Produced By – George Clinton
Release Date – October 29, 1976
What caused me to blow off the dust? - I've always been curious about this band. You hear them always acknowledged as influences so I took it upon myself to get some of the records from this time. For some reason I forget I have these records but when I listen I love them. There is something wrong with this picture.

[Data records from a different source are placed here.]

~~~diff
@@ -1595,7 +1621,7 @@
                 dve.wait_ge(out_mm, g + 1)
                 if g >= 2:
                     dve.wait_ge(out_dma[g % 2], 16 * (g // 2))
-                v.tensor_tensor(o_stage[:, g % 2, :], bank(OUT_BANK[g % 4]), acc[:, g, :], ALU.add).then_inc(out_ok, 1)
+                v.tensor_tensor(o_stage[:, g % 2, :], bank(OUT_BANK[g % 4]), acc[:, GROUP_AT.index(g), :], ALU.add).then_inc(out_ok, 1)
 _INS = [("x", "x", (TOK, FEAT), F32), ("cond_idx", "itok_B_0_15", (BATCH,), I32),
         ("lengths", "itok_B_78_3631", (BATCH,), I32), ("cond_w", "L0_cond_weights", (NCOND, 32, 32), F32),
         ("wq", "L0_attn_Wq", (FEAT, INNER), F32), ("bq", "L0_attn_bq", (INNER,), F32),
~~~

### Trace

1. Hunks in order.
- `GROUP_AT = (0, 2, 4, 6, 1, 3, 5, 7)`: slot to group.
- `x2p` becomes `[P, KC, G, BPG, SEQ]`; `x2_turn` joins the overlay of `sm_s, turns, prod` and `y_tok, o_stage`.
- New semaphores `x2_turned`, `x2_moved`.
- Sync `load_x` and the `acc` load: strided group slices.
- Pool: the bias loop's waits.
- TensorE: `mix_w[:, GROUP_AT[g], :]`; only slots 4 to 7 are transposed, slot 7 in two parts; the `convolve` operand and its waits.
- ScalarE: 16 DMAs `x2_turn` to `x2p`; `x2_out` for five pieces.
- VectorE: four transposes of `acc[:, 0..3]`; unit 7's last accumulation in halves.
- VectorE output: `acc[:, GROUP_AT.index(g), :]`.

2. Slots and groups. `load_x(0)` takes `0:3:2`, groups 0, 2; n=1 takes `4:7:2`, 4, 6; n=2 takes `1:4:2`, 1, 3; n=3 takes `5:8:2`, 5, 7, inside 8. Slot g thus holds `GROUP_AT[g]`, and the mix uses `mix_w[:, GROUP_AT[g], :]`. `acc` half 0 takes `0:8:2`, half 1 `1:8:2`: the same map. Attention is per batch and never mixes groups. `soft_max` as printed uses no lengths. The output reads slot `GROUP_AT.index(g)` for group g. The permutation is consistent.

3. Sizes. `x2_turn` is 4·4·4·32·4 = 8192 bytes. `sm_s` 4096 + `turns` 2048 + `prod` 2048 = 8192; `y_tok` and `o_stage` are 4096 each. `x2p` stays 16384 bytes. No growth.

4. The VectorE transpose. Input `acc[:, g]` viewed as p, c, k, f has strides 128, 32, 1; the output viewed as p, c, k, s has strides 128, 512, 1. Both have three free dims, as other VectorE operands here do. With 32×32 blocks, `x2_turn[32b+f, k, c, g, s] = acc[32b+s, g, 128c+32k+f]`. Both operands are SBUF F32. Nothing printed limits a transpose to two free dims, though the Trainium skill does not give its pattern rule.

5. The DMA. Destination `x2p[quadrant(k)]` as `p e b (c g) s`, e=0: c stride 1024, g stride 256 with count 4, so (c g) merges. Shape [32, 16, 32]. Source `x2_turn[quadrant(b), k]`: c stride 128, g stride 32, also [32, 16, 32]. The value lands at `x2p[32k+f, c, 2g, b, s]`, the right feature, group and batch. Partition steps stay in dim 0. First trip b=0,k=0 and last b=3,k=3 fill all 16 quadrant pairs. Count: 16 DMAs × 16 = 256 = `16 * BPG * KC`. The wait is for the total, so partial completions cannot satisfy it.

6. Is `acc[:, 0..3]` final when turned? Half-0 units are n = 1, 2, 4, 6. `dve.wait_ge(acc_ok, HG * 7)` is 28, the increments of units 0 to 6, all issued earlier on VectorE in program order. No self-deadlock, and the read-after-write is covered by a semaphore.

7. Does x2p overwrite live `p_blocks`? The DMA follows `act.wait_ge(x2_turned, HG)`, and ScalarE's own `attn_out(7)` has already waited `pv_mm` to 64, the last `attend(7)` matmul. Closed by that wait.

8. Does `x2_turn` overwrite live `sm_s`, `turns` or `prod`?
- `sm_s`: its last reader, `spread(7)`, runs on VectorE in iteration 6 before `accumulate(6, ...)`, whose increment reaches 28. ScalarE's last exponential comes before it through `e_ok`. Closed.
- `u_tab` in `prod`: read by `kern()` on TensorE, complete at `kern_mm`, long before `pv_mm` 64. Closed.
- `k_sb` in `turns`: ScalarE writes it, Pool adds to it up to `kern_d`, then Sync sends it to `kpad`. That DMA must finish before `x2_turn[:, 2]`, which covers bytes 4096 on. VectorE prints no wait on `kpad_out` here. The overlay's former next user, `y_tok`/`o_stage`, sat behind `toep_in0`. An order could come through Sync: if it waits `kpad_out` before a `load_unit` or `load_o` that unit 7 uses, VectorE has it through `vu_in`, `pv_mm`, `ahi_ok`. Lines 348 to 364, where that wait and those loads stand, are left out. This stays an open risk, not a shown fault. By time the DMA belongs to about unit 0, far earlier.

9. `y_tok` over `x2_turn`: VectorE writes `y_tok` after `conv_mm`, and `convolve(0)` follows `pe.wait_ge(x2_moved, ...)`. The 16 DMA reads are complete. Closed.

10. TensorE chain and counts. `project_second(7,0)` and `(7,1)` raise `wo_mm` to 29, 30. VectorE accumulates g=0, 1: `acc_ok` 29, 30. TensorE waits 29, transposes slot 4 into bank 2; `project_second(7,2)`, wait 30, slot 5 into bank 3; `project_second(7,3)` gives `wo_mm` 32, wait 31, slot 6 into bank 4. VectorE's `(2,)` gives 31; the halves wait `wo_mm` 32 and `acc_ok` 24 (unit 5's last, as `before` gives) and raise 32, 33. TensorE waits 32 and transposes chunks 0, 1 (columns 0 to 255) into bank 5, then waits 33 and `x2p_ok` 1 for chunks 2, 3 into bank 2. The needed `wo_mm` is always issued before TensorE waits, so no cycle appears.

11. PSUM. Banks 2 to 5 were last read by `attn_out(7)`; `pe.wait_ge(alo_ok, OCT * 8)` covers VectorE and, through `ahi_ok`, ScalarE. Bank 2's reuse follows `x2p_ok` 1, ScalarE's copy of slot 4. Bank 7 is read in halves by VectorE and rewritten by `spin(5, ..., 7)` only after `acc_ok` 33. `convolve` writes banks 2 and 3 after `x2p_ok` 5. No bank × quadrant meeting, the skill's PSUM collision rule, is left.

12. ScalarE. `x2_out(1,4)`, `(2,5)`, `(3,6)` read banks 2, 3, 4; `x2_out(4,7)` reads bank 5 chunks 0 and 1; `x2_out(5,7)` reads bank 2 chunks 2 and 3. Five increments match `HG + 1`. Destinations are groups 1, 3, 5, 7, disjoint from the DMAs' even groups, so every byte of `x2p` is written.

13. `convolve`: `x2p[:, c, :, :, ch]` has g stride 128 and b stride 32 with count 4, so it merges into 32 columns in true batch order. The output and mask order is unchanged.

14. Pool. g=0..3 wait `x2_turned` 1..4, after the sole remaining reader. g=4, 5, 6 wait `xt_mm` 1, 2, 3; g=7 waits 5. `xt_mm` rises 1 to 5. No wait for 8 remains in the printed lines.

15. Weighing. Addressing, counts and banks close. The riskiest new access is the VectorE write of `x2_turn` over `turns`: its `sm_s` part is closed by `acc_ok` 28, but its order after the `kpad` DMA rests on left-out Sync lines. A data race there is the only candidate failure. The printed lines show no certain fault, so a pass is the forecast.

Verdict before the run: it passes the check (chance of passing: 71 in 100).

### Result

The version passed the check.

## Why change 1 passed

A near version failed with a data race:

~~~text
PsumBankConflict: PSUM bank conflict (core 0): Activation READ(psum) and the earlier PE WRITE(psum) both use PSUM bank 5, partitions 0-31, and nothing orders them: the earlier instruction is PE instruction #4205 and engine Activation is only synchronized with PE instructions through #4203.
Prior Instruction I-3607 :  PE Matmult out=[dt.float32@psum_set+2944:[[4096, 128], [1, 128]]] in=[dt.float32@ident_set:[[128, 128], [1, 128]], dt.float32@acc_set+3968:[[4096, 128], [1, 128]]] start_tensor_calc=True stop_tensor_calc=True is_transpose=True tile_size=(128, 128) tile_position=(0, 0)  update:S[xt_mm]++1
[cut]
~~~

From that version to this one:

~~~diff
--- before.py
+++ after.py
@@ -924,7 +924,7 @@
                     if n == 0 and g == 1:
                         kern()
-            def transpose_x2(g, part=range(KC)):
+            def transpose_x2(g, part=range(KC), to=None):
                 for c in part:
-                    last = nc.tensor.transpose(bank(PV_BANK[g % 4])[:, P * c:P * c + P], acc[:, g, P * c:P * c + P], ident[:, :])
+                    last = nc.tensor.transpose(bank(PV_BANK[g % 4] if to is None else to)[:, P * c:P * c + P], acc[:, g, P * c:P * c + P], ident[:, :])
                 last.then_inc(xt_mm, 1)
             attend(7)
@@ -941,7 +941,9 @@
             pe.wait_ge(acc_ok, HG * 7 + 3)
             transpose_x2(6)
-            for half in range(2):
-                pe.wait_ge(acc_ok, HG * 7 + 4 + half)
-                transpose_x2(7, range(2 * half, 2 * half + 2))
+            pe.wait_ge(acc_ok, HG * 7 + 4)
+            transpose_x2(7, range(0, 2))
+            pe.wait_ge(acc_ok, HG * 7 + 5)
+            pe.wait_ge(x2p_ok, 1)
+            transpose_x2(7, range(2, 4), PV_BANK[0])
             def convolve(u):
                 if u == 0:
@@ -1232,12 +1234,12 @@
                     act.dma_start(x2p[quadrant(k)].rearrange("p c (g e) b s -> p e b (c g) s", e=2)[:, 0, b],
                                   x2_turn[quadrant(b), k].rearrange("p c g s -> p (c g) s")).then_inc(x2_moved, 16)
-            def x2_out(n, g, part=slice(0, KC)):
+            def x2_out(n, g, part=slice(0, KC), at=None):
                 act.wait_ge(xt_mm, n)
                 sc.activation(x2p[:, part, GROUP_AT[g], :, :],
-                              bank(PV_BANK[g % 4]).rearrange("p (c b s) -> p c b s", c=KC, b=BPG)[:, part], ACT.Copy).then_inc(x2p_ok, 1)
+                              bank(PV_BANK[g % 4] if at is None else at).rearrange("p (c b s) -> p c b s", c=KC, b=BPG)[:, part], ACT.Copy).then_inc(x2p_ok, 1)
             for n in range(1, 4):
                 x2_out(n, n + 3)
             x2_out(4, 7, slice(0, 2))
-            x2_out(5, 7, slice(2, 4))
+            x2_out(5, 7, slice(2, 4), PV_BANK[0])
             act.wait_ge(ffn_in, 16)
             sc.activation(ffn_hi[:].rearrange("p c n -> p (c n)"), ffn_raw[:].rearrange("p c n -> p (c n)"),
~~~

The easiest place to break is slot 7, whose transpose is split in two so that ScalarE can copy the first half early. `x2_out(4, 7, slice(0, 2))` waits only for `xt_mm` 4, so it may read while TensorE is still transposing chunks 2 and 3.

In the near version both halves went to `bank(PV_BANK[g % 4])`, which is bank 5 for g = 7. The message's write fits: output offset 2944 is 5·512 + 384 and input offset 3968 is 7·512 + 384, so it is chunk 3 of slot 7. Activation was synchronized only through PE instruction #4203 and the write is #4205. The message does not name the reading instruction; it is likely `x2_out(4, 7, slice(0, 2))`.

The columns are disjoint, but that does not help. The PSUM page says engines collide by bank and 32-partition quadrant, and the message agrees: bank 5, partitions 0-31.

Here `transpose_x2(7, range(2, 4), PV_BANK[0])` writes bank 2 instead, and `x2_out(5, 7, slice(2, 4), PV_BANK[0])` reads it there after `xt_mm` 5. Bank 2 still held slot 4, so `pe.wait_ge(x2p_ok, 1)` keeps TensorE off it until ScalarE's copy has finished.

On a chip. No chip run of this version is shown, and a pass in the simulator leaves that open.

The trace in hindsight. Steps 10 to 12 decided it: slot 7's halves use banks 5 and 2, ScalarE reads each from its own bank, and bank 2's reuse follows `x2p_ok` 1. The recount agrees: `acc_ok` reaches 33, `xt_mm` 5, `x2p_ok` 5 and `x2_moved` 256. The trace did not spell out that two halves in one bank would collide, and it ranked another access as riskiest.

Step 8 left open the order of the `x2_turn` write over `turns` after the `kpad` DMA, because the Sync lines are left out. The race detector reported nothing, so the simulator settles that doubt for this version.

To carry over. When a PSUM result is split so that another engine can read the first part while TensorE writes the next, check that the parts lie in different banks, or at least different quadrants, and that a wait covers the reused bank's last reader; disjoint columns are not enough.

Overview – This is the ninth studio album by the funk legends. This was their first on a major label as well. The band would change some after this release. The band had released an album just a month earlier and after this it was the last “Parliament/Funkadelic” album in which three of their members would appear. Funkadelic was actually the backing band for Clinton’s Parliament project. The band would try to keep both rolling for some time with each having its own unique focus on soul, funk or rock.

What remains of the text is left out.